Journal of Computational and Applied Mathematics ( IF 2.4 ) Pub Date : 2020-08-12 , DOI: 10.1016/j.cam.2020.113141 Ruyun Chen , Di Yu , Juan Chen
In this paper we mainly focus on the asymptotic expansion and quadrature rule for a class of singular-oscillatory-Bessel-type transforms. The asymptotic expansion in inverse powers of the frequency is obtained after avoiding the singularities.
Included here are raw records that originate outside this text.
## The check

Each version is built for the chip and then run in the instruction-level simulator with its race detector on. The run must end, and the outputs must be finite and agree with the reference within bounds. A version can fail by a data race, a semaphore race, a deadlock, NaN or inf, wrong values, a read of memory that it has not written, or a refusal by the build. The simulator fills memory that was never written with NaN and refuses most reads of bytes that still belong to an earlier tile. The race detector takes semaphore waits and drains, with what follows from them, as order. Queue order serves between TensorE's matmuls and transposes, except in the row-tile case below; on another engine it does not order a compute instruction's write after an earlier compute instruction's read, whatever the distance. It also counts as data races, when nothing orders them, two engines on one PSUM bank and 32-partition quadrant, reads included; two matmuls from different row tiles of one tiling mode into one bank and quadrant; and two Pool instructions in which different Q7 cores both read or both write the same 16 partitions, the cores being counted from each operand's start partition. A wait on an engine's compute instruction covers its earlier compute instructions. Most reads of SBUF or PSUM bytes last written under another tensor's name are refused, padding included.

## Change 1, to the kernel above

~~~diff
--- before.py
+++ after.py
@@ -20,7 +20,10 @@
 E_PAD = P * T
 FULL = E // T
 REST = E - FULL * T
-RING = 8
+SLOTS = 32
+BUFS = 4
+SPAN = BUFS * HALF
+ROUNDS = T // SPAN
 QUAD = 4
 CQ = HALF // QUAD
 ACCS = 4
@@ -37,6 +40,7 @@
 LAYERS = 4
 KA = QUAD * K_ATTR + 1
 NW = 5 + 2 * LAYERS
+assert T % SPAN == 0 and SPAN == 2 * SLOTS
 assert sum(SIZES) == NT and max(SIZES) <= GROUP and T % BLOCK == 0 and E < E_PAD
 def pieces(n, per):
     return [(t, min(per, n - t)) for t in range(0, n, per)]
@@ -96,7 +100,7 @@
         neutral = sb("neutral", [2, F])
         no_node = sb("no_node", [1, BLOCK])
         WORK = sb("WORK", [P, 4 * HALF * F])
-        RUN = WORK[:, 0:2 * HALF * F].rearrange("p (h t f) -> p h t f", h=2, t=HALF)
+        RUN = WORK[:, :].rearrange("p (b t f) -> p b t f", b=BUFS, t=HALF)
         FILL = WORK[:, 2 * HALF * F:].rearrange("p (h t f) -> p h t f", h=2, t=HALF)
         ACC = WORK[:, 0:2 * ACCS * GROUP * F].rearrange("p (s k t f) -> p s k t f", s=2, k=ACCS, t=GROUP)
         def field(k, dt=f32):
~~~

Then, based on the asymptotic expansion, we successfully construct a so-called modified Filon-type quadrature rule. Meanwhile, we also give the corresponding error analysis on two rules in inverse powers of the large frequency . Some numerical examples based on theoretical results are presented to demonstrate the efficiency and accuracy of the proposed rules.
中文翻译:
一类奇振荡贝塞尔型变换的渐近展开和正交规则
在本文中,我们主要关注一类奇异振荡Bessel型变换的渐近展开和正交规则。频率反幂的渐近展开在避免奇异点之后获得。然后,基于渐近展开,我们成功构造了一个所谓的修正Filon型正交规则。同时,我们还针对大频率反幂的两个规则给出了相应的误差分析。给出了一些基于理论结果的数值例子,以证明所提出规则的有效性和准确性。